# YOUR GOAL
Among the records below, find the line that has "for name, (base, spread)"; from there, give the lines again exactly, and stop after the line that has "for name, factor".

# INFORMATION PROVIDED
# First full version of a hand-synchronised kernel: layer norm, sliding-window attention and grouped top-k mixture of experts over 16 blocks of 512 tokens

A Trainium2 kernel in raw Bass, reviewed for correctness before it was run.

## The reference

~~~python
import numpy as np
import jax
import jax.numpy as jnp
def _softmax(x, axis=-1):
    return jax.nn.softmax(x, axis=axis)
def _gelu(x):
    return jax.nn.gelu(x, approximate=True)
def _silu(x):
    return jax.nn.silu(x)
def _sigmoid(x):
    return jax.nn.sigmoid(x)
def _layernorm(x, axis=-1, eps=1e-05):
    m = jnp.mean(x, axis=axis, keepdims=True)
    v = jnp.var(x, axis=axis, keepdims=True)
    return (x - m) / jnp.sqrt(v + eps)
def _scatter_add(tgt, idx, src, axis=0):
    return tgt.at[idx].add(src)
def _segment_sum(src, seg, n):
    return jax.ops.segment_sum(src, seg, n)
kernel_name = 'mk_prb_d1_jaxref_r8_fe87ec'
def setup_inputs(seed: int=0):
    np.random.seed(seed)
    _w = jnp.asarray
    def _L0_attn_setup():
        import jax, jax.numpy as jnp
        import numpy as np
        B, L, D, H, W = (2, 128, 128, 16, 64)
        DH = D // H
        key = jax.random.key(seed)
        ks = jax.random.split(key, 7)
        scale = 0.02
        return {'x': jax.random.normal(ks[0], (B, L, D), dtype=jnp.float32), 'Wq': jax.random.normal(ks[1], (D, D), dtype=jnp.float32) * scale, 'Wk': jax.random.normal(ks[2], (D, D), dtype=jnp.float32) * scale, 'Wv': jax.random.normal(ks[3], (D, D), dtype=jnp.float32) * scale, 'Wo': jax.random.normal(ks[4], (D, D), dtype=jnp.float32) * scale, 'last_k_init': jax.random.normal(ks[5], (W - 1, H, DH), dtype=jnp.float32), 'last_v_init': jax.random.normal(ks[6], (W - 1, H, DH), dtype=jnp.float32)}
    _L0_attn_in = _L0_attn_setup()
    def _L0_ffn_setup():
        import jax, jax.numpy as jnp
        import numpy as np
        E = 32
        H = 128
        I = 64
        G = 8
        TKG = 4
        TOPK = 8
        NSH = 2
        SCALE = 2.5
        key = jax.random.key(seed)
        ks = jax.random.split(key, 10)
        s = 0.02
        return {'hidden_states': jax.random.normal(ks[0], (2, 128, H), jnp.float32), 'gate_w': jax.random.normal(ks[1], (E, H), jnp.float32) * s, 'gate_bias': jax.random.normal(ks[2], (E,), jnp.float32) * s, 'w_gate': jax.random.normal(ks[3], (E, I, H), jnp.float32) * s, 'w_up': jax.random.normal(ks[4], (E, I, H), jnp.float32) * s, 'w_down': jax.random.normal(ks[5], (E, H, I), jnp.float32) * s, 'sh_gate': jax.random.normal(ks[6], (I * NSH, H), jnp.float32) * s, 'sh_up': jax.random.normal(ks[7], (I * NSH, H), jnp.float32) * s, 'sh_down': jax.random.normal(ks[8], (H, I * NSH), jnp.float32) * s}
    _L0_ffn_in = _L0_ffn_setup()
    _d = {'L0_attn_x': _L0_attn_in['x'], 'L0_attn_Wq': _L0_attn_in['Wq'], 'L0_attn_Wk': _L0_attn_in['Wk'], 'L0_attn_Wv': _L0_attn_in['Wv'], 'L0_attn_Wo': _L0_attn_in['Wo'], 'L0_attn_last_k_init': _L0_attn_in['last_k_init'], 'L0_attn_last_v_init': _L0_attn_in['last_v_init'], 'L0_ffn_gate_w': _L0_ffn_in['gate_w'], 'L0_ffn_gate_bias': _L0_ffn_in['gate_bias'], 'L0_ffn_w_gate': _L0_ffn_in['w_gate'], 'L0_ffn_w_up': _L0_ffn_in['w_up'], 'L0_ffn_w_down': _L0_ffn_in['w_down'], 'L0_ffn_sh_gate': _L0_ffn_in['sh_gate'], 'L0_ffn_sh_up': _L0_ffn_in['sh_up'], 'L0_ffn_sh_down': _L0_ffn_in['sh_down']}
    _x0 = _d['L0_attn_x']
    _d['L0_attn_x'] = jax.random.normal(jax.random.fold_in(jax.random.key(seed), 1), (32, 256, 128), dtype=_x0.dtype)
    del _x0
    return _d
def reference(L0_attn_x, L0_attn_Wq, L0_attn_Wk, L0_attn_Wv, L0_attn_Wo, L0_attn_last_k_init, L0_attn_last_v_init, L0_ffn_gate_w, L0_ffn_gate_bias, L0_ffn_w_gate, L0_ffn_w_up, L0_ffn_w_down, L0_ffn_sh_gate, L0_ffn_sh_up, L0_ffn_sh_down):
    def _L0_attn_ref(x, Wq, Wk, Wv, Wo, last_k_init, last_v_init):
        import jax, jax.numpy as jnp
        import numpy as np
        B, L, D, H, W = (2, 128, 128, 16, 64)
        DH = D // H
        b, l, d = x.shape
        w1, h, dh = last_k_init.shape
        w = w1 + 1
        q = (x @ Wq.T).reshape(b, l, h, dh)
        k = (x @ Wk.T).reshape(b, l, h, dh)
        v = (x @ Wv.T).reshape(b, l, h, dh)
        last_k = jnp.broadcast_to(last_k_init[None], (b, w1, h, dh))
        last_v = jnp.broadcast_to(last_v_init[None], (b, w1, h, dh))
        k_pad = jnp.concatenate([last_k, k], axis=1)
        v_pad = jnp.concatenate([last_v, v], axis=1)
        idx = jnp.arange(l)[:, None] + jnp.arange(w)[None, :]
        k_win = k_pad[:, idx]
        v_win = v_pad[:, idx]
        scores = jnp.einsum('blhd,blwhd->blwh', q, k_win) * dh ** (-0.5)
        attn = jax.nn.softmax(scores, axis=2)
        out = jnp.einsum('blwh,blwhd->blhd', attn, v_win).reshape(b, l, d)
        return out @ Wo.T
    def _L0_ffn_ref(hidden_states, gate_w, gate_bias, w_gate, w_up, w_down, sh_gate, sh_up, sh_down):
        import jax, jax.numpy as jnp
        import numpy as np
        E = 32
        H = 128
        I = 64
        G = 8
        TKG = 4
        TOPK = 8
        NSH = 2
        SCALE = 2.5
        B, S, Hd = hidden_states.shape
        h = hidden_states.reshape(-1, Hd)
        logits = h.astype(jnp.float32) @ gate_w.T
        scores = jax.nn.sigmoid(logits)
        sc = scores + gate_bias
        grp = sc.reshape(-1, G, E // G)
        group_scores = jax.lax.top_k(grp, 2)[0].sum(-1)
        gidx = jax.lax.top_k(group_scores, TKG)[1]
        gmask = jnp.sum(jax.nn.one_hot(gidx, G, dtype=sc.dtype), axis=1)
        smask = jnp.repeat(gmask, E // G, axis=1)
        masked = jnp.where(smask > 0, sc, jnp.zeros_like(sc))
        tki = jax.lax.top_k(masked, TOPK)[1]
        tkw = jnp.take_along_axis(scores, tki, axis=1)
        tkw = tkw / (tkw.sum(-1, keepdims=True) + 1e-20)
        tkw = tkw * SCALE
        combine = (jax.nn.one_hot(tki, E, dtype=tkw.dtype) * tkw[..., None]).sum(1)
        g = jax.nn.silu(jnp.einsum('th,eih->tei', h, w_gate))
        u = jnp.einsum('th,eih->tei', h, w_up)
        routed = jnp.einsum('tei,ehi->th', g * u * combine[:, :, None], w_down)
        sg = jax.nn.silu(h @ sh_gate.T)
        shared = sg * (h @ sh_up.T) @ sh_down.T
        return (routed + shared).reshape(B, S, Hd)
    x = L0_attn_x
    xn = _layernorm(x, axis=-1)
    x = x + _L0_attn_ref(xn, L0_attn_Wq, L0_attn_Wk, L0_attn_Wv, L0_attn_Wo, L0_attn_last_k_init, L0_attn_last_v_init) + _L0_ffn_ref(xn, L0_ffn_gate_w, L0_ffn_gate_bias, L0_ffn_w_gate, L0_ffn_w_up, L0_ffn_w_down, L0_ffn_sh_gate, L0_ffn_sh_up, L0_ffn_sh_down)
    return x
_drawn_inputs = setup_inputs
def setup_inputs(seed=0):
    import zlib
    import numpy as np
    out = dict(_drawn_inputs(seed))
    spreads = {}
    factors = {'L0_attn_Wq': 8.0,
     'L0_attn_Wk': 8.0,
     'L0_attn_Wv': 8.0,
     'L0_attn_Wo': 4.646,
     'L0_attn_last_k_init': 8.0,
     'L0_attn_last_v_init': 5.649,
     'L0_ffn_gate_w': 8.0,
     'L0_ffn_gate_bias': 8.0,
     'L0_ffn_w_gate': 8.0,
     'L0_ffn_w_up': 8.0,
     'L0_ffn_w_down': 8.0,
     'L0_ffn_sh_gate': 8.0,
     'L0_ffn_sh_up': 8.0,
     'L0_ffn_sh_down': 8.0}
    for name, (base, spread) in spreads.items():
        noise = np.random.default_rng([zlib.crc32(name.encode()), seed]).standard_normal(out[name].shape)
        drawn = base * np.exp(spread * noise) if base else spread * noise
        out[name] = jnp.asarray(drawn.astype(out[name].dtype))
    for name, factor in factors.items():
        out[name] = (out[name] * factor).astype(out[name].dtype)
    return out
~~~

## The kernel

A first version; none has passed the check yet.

# OUTPUT FOR THIS TASK
    for name, (base, spread) in spreads.items():
        noise = np.random.default_rng([zlib.crc32(name.encode()), seed]).standard_normal(out[name].shape)
        drawn = base * np.exp(spread * noise) if base else spread * noise
        out[name] = jnp.asarray(drawn.astype(out[name].dtype))
    for name, factor in factors.items():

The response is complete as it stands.